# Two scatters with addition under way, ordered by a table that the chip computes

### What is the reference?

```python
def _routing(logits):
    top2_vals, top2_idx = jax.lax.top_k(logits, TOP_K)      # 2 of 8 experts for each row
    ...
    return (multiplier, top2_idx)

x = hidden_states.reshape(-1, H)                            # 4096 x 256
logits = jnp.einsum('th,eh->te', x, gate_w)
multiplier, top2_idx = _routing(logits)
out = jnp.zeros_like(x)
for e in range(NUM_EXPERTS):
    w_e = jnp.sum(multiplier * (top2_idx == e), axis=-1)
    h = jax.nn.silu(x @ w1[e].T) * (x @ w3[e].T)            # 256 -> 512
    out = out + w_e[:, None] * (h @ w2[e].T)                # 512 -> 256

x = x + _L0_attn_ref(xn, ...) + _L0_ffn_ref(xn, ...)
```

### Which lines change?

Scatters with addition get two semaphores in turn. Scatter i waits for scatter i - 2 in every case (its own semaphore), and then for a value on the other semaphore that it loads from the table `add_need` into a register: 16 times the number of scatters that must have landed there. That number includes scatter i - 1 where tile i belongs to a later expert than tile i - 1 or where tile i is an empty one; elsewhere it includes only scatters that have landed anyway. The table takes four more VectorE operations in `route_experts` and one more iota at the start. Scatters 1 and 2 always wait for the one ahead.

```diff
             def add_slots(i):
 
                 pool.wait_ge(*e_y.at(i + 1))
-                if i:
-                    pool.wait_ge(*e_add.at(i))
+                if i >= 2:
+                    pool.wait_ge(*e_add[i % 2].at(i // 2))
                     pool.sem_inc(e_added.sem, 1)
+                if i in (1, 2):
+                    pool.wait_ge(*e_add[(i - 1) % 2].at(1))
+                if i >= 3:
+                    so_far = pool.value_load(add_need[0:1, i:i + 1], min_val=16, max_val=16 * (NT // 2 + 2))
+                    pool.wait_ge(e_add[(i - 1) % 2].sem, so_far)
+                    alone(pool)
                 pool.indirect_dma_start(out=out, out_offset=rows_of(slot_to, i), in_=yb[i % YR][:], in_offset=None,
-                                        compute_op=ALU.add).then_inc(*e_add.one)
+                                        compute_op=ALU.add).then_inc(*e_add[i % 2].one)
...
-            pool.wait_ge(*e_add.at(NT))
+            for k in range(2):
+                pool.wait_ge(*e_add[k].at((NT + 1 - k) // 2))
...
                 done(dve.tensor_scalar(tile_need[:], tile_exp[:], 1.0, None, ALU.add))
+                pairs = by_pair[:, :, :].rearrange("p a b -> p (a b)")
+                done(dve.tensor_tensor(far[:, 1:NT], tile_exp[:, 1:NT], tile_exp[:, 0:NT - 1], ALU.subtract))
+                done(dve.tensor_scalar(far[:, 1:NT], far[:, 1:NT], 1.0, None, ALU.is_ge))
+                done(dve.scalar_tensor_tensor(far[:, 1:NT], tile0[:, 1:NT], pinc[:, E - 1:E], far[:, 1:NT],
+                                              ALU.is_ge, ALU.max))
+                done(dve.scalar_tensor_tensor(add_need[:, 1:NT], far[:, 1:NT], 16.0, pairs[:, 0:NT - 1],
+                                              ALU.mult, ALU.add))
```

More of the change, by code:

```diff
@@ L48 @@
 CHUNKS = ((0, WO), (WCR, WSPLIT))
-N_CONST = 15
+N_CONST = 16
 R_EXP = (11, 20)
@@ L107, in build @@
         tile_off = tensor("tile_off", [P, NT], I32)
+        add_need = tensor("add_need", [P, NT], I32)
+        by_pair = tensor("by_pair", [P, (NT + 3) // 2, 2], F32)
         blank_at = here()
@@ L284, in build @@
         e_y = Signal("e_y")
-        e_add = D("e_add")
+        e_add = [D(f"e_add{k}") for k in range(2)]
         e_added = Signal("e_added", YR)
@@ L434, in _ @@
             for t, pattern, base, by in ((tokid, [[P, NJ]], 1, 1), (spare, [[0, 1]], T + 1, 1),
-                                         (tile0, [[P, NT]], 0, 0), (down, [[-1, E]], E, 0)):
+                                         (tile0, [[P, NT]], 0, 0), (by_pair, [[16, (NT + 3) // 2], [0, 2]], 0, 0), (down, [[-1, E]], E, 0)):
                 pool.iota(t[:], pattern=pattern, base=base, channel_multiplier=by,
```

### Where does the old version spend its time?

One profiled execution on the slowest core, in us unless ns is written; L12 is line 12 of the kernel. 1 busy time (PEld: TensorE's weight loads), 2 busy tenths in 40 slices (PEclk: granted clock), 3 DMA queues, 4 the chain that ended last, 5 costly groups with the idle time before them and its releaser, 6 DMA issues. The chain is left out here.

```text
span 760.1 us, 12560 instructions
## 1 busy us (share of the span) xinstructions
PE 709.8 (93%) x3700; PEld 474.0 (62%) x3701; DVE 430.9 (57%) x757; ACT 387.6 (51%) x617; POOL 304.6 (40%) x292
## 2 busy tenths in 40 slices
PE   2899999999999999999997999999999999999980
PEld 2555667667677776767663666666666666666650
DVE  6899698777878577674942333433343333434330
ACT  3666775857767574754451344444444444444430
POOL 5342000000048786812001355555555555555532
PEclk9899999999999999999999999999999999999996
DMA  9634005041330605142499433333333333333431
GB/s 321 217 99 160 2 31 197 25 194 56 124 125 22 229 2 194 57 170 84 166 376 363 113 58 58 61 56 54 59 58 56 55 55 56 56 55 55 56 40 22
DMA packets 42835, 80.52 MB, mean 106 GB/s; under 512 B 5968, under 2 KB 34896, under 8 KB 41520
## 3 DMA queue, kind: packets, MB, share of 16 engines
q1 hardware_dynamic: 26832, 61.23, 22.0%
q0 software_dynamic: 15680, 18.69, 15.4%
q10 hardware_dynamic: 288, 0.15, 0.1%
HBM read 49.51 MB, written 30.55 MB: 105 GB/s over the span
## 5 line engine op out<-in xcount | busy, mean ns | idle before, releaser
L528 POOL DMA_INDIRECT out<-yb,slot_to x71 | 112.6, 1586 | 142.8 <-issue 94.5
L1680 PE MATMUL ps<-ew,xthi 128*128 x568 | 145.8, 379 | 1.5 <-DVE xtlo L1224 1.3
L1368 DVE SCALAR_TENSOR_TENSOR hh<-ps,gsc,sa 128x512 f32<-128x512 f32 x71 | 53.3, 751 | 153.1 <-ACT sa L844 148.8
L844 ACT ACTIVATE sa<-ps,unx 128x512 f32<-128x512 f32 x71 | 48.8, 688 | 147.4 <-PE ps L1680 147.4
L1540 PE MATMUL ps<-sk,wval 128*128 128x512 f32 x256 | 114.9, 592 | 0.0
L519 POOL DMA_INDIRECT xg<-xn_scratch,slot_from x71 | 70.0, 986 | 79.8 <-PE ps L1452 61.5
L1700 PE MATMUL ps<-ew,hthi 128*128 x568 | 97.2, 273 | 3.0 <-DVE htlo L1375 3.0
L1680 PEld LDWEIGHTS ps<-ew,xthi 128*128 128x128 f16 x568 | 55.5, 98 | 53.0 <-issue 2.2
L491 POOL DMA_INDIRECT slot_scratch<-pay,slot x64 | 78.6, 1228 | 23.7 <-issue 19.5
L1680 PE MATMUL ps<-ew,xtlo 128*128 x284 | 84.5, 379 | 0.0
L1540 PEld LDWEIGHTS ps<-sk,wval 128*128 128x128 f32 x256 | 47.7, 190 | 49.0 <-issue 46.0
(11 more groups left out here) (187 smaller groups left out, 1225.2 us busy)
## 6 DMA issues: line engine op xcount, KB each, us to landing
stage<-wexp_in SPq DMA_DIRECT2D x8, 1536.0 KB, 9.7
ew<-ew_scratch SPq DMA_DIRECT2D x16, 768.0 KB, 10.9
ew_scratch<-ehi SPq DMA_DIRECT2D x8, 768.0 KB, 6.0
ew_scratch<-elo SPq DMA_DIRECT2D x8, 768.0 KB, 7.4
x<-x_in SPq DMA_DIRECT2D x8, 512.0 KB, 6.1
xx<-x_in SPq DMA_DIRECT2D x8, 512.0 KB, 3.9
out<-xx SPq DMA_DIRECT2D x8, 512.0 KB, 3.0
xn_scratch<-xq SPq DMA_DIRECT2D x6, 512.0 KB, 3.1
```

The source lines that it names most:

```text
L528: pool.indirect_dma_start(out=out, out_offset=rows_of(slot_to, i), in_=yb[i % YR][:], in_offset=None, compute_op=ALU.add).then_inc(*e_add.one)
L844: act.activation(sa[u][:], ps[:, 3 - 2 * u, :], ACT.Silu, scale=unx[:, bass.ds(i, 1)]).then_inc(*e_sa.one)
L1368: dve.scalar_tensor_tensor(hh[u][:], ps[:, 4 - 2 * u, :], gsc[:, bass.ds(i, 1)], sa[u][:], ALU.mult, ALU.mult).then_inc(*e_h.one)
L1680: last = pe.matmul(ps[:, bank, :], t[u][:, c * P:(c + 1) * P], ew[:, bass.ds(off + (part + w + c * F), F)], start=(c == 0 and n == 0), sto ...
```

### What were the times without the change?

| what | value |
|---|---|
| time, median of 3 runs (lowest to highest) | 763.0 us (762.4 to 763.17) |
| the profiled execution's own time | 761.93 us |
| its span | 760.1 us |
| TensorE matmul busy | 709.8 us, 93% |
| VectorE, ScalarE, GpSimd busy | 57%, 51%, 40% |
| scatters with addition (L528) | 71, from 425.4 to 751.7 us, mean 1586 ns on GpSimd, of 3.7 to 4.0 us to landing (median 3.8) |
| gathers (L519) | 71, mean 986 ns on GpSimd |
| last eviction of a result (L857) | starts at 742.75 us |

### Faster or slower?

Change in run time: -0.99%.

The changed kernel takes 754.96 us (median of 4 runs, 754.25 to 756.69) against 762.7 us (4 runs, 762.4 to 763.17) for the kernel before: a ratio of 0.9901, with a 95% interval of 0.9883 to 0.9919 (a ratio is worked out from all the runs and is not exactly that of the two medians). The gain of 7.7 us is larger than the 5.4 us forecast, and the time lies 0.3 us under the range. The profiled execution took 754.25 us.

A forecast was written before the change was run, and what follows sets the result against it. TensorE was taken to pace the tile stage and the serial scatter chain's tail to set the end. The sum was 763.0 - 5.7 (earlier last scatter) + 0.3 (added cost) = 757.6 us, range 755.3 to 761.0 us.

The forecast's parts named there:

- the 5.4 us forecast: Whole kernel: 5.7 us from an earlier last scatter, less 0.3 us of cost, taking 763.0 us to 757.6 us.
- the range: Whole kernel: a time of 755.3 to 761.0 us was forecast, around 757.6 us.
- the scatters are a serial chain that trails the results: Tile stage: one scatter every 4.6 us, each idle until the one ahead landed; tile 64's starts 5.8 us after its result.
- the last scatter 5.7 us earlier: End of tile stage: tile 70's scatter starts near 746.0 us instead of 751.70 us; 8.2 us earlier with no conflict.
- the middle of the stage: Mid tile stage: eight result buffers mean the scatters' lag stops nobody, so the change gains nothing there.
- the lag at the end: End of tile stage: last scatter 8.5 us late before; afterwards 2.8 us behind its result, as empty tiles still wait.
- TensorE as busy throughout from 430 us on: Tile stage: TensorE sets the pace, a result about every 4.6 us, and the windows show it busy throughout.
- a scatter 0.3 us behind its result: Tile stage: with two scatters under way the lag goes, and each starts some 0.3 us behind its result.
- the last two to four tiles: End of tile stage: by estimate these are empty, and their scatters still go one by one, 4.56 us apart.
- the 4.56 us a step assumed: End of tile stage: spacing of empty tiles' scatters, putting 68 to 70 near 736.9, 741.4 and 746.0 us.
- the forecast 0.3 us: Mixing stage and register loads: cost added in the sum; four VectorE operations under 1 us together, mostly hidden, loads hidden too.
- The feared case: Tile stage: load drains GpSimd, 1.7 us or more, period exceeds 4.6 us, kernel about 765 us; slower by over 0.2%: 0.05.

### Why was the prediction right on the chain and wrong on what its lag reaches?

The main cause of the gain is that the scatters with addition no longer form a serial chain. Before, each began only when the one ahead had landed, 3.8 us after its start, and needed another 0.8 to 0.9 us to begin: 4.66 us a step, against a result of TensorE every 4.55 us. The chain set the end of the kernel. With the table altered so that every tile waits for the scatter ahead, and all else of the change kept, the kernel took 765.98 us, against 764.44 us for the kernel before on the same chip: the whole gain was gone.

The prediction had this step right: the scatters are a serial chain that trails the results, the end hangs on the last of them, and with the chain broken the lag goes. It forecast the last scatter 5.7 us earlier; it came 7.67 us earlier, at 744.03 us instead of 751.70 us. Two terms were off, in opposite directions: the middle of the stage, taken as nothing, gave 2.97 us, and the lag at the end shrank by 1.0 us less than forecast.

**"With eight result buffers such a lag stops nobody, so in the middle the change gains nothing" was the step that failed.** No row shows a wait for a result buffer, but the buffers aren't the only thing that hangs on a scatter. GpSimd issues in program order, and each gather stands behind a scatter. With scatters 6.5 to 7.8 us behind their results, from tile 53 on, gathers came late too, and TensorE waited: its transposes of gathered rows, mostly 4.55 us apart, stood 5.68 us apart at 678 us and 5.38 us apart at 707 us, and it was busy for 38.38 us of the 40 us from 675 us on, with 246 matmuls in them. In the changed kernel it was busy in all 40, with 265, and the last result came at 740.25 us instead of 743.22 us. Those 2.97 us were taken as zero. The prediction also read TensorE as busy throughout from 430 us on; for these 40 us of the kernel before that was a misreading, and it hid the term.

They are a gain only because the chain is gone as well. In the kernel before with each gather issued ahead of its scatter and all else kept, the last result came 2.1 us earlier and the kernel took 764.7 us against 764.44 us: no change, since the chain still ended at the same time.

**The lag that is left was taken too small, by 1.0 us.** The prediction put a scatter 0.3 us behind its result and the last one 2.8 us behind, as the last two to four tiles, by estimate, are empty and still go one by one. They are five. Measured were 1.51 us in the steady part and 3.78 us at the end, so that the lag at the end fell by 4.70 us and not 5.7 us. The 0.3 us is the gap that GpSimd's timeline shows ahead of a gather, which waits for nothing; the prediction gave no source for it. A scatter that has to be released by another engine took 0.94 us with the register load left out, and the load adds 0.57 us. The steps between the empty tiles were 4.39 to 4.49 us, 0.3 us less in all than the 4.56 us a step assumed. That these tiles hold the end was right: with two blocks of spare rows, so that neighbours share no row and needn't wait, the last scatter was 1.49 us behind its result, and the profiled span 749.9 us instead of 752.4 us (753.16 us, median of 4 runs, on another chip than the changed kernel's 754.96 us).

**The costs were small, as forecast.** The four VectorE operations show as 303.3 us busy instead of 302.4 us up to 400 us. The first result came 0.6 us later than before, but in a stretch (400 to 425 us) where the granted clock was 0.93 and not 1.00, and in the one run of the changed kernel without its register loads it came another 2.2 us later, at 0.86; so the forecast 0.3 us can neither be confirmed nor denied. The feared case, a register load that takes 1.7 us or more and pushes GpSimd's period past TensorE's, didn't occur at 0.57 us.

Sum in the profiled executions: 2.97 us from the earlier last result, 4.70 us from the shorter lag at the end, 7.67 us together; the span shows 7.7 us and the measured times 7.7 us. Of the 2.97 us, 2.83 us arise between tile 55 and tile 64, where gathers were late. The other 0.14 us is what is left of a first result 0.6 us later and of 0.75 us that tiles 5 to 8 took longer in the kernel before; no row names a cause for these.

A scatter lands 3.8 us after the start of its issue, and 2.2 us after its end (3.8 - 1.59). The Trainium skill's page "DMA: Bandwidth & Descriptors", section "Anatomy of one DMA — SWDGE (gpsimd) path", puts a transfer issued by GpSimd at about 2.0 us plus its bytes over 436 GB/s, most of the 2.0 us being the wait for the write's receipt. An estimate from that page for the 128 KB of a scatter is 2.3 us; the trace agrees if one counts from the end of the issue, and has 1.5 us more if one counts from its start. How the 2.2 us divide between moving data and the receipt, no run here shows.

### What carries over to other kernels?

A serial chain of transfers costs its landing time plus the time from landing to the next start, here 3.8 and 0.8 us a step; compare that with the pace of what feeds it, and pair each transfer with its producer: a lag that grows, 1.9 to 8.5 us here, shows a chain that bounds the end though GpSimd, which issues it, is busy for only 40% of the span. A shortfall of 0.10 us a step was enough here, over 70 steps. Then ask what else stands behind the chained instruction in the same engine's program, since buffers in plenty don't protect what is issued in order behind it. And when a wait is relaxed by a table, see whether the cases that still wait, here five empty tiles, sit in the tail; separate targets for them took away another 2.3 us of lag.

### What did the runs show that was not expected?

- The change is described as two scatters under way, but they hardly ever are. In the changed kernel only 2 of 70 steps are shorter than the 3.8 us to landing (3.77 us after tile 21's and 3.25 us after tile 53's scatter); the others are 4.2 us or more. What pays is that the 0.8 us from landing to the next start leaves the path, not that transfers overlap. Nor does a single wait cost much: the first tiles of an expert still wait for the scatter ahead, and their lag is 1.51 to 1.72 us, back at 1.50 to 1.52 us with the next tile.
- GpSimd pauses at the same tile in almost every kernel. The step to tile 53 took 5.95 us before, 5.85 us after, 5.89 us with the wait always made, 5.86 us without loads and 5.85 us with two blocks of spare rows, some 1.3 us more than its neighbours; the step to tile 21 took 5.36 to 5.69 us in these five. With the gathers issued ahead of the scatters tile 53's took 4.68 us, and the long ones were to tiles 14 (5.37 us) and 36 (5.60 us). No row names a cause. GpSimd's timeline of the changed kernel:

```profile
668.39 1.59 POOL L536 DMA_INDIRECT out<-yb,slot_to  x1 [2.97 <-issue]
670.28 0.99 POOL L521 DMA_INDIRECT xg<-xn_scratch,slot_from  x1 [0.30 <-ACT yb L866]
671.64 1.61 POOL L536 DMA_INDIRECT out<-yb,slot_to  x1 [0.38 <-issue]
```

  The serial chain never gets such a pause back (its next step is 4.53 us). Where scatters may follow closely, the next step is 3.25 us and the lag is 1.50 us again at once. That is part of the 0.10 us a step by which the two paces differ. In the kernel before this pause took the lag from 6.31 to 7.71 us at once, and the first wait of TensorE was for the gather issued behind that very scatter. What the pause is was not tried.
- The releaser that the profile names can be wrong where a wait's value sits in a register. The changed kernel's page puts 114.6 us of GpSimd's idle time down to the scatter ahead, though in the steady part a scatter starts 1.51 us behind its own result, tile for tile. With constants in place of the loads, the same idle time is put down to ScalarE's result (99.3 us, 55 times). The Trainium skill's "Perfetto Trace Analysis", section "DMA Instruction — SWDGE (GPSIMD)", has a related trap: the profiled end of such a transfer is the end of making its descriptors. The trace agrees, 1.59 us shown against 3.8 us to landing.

ACTION ITEM: Copy out precisely the lines from the line with "- the 5.4 us" to the line with "### Why was" in the material above, including those two lines and omitting all the rest.

RESULT:
- the 5.4 us forecast: Whole kernel: 5.7 us from an earlier last scatter, less 0.3 us of cost, taking 763.0 us to 757.6 us.
- the range: Whole kernel: a time of 755.3 to 761.0 us was forecast, around 757.6 us.
- the scatters are a serial chain that trails the results: Tile stage: one scatter every 4.6 us, each idle until the one ahead landed; tile 64's starts 5.8 us after its result.
- the last scatter 5.7 us earlier: End of tile stage: tile 70's scatter starts near 746.0 us instead of 751.70 us; 8.2 us earlier with no conflict.
- the middle of the stage: Mid tile stage: eight result buffers mean the scatters' lag stops nobody, so the change gains nothing there.
- the lag at the end: End of tile stage: last scatter 8.5 us late before; afterwards 2.8 us behind its result, as empty tiles still wait.
- TensorE as busy throughout from 430 us on: Tile stage: TensorE sets the pace, a result about every 4.6 us, and the windows show it busy throughout.
- a scatter 0.3 us behind its result: Tile stage: with two scatters under way the lag goes, and each starts some 0.3 us behind its result.
- the last two to four tiles: End of tile stage: by estimate these are empty, and their scatters still go one by one, 4.56 us apart.
- the 4.56 us a step assumed: End of tile stage: spacing of empty tiles' scatters, putting 68 to 70 near 736.9, 741.4 and 746.0 us.
- the forecast 0.3 us: Mixing stage and register loads: cost added in the sum; four VectorE operations under 1 us together, mostly hidden, loads hidden too.
- The feared case: Tile stage: load drains GpSimd, 1.7 us or more, period exceeds 4.6 us, kernel about 765 us; slower by over 0.2%: 0.05.

### Why was the prediction right on the chain and wrong on what its lag reaches?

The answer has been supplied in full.